The outbreak of COVID-19 has brought immense suffering and death to a considerable number of people around the world. It has impacted fundamentally the functioning of States, their democratic institutions and legal systems. Therefore, it is understandable that governments have and are continuing to resort to exceptional measures in seeking to get control over the spread of COVID-19. These exceptional measures inevitably restrict the fundamental rights of citizens in ways that can be justified only in these extraordinary circumstances. It is in the greatest interest of society that these measures against COVID-19 are imposed and enforced within the framework of established democratic principles, the international legal order and the rule of law.
Therefore, although the spread of COVID-19 justifies limitations on the functioning of institutions such as Parliaments and courts, these limitations must be subject to democratic control, must not be misused and not applied for purposes other than measures related directly to the COVID-19 crisis.
The measures taken by governments such as mandatory quarantine, the closure of borders, restrictions in mobility, are also having a dramatic impact on business, trade and employment. It is essential that the legal measures taken to address the hardship and other difficulties caused by COVID-19 take into account principles of solidarity and fairness as well as the need for co-ordinated action between States at an international or EU level as appropriate.

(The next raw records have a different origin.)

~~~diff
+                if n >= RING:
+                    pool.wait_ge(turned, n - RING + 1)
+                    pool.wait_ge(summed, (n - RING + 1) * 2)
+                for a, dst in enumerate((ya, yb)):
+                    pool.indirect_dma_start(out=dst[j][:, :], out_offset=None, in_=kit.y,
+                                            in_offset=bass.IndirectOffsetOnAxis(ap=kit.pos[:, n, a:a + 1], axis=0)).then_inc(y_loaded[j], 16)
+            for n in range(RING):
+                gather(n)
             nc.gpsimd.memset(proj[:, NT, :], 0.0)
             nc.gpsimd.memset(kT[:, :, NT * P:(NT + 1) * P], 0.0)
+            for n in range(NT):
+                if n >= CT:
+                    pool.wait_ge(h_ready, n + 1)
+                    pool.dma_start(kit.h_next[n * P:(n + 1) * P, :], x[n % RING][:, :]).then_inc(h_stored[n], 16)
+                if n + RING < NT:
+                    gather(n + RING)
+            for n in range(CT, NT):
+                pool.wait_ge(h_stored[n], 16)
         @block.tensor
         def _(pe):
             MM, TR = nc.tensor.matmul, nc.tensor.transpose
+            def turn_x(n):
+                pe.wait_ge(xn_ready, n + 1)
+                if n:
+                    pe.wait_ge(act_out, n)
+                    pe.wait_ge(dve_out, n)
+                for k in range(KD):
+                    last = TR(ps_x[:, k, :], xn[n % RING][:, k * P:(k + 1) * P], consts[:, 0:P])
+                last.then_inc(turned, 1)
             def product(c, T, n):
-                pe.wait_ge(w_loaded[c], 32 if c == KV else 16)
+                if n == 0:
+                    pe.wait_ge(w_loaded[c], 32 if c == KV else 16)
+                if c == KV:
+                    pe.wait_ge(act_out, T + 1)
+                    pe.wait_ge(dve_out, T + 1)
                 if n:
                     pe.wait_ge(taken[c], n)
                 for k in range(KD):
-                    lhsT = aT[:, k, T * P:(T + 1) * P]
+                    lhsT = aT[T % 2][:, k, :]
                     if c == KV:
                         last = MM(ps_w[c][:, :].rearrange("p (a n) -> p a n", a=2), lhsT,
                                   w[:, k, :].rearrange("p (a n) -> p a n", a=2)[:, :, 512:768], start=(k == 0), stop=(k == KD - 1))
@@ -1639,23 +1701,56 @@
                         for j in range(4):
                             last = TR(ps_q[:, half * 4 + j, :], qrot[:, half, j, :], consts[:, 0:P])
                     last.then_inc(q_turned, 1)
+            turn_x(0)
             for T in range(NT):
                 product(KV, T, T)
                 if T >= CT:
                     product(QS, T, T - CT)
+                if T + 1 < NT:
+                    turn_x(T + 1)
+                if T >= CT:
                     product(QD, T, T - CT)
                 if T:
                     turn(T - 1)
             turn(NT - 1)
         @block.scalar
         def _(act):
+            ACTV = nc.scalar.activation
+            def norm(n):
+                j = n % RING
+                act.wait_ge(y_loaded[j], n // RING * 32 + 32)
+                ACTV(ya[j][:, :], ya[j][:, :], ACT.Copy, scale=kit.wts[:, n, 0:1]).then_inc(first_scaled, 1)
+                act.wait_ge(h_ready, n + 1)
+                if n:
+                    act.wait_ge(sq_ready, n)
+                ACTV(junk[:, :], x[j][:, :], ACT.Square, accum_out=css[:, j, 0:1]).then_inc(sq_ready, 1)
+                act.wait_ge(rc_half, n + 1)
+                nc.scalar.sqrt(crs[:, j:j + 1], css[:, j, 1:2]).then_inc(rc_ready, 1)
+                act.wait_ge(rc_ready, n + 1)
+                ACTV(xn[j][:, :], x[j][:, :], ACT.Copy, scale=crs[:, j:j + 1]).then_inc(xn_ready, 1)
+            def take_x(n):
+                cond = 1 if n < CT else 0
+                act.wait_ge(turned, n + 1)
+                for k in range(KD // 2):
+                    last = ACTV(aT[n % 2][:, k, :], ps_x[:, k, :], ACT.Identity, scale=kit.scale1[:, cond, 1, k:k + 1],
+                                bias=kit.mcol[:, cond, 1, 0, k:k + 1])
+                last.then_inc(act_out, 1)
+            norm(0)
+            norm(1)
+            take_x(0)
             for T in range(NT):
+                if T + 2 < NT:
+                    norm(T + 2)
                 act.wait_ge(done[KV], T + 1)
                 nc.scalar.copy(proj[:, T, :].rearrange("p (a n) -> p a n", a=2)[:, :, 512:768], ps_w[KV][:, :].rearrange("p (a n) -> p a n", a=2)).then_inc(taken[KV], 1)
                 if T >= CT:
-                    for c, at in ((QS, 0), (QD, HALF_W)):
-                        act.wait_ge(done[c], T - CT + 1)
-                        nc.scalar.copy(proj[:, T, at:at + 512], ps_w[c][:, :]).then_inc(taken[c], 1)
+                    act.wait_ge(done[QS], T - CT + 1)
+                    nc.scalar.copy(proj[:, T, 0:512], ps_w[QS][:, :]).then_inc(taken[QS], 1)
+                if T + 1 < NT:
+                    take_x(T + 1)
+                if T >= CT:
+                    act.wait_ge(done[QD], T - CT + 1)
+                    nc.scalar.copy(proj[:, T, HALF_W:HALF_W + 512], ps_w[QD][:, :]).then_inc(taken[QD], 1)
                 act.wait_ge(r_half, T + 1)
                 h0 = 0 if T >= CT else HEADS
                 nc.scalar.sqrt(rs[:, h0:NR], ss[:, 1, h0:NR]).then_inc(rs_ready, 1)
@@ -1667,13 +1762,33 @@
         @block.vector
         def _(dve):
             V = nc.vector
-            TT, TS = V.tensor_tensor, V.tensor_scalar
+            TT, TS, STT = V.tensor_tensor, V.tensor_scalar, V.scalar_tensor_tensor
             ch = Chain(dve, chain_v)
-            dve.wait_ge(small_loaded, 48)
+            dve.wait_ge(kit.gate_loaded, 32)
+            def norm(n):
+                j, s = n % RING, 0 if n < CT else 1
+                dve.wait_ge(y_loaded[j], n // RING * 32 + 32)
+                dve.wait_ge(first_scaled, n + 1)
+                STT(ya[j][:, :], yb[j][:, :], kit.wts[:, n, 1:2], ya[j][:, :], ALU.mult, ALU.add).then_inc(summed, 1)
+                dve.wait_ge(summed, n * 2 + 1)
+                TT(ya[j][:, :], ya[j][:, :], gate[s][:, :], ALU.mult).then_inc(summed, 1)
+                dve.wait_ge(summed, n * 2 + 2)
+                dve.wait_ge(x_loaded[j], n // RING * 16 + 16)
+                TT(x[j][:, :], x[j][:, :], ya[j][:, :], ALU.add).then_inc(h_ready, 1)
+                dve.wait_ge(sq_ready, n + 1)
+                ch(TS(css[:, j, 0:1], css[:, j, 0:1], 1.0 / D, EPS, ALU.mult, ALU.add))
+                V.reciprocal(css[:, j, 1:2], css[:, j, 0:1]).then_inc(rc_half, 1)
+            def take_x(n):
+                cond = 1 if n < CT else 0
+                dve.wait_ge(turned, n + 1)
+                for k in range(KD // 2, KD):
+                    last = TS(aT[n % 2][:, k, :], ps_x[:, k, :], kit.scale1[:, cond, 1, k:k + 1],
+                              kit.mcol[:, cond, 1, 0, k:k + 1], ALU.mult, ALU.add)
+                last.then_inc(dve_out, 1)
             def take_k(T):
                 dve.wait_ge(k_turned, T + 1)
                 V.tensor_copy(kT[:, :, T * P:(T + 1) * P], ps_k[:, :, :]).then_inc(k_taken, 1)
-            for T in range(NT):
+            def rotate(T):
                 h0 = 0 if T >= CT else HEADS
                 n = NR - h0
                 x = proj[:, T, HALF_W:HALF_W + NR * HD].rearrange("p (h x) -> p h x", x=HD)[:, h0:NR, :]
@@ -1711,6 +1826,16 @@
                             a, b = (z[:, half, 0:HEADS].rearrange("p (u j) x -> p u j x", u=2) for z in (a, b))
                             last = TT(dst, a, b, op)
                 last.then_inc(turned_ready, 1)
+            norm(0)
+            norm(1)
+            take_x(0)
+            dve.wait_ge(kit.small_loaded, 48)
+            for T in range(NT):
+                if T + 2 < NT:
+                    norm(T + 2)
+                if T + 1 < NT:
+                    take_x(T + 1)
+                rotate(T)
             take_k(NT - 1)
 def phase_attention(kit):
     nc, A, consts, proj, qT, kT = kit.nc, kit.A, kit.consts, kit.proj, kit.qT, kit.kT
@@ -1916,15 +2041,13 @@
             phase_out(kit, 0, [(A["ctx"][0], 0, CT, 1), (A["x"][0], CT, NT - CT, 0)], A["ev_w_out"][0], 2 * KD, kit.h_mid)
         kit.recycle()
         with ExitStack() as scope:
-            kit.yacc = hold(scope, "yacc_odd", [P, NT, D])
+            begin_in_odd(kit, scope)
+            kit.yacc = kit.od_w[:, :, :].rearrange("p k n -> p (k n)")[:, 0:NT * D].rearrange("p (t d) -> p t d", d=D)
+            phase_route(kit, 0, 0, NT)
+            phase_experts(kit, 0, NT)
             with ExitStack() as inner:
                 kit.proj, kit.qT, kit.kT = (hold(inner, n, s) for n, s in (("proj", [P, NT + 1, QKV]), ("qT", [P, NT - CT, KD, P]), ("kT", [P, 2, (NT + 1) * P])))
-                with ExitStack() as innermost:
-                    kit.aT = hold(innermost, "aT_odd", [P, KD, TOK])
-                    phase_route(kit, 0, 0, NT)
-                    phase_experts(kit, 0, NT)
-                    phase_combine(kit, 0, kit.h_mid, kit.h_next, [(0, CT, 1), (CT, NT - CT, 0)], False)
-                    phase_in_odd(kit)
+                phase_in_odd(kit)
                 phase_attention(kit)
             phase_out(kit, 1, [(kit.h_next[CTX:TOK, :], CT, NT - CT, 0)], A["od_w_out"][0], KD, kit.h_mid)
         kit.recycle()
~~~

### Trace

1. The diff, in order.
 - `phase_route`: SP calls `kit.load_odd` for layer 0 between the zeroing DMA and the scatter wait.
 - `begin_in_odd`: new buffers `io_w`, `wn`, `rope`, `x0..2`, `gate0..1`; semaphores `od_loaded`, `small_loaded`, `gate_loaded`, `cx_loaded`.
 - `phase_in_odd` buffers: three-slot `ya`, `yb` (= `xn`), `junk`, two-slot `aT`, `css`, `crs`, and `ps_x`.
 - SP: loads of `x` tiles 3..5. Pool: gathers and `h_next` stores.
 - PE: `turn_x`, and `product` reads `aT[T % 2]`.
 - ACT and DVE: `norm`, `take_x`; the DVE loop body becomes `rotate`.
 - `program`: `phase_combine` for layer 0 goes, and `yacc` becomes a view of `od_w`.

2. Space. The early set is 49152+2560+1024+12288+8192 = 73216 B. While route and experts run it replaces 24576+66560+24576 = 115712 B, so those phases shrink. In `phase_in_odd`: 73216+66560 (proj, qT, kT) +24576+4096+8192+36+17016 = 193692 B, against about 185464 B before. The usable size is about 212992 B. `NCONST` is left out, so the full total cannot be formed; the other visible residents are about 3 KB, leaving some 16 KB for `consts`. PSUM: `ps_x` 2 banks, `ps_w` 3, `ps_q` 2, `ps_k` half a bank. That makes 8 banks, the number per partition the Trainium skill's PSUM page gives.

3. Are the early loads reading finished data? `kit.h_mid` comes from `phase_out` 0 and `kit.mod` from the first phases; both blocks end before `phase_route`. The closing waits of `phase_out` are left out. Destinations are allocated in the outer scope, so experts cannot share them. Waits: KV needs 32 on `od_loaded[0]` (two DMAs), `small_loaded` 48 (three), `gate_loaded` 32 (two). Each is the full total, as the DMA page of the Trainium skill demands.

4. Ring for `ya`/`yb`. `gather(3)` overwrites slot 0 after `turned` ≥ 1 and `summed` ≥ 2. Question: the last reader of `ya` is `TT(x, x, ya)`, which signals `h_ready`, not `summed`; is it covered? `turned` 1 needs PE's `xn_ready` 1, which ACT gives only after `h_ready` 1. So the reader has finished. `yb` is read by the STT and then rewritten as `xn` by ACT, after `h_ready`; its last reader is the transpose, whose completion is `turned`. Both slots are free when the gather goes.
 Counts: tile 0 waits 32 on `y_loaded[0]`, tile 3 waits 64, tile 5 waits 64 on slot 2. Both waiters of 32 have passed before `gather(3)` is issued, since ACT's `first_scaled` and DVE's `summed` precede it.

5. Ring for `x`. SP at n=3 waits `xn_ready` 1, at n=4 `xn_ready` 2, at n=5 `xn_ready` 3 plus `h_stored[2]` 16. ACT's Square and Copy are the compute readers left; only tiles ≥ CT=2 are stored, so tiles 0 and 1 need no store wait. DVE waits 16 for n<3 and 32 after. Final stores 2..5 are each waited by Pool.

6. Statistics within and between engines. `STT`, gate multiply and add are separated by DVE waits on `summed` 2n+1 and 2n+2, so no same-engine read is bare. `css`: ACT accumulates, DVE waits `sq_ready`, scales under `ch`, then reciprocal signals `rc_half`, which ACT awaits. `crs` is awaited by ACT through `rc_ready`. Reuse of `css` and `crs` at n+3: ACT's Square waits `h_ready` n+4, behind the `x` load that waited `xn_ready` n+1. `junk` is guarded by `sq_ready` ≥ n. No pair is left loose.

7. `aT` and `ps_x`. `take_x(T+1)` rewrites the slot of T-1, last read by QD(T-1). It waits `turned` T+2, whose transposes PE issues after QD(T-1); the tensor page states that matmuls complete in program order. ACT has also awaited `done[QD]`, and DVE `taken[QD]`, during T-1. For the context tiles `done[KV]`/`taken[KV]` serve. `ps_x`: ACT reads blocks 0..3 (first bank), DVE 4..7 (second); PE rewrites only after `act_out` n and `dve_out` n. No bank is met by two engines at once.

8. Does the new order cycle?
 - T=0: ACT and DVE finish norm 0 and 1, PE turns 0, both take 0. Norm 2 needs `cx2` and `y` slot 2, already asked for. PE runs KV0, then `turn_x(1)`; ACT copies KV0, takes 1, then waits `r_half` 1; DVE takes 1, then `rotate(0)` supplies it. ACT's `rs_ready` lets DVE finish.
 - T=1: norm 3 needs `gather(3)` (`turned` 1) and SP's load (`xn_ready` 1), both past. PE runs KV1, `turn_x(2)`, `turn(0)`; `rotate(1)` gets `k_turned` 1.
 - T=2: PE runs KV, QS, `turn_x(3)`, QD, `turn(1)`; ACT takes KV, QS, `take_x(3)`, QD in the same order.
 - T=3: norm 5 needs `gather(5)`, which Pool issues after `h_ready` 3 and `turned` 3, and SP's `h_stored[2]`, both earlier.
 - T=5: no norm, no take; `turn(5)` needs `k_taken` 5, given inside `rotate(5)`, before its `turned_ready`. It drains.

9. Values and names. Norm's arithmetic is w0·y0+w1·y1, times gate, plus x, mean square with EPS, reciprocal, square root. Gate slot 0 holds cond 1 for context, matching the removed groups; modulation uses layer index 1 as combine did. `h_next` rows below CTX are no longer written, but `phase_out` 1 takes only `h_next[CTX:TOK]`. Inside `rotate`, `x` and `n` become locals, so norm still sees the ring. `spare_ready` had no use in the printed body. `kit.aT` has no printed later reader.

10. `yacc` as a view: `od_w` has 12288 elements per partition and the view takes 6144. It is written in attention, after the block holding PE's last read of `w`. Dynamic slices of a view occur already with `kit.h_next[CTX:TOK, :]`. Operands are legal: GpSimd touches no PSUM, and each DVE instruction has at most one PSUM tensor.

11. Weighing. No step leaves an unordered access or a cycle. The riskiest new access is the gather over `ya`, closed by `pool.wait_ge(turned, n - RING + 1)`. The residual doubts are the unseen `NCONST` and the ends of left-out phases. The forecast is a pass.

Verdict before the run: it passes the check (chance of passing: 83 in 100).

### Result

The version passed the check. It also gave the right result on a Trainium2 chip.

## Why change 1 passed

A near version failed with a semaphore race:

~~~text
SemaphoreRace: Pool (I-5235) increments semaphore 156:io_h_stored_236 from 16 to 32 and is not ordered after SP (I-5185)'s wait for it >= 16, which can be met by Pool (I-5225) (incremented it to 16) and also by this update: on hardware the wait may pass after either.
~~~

In these circumstances, the European Law Institute (ELI), an entirely independent non-profit organisation established to provide practical guidance in relation to European legal development, puts forward a summary of some of the important legal issues that arise in relation to the COVID-19 crisis.
Its summary, made from an independent non-governmental perspective with due consideration of what has been published by other bodies, is set out in 15 principles. These are addressed to all European States (whether or not Member States of the EU), and are intended to guide European States, EU institutions and other bodies with the object of ensuring that everything that is done accords with the rule of law and democratic values.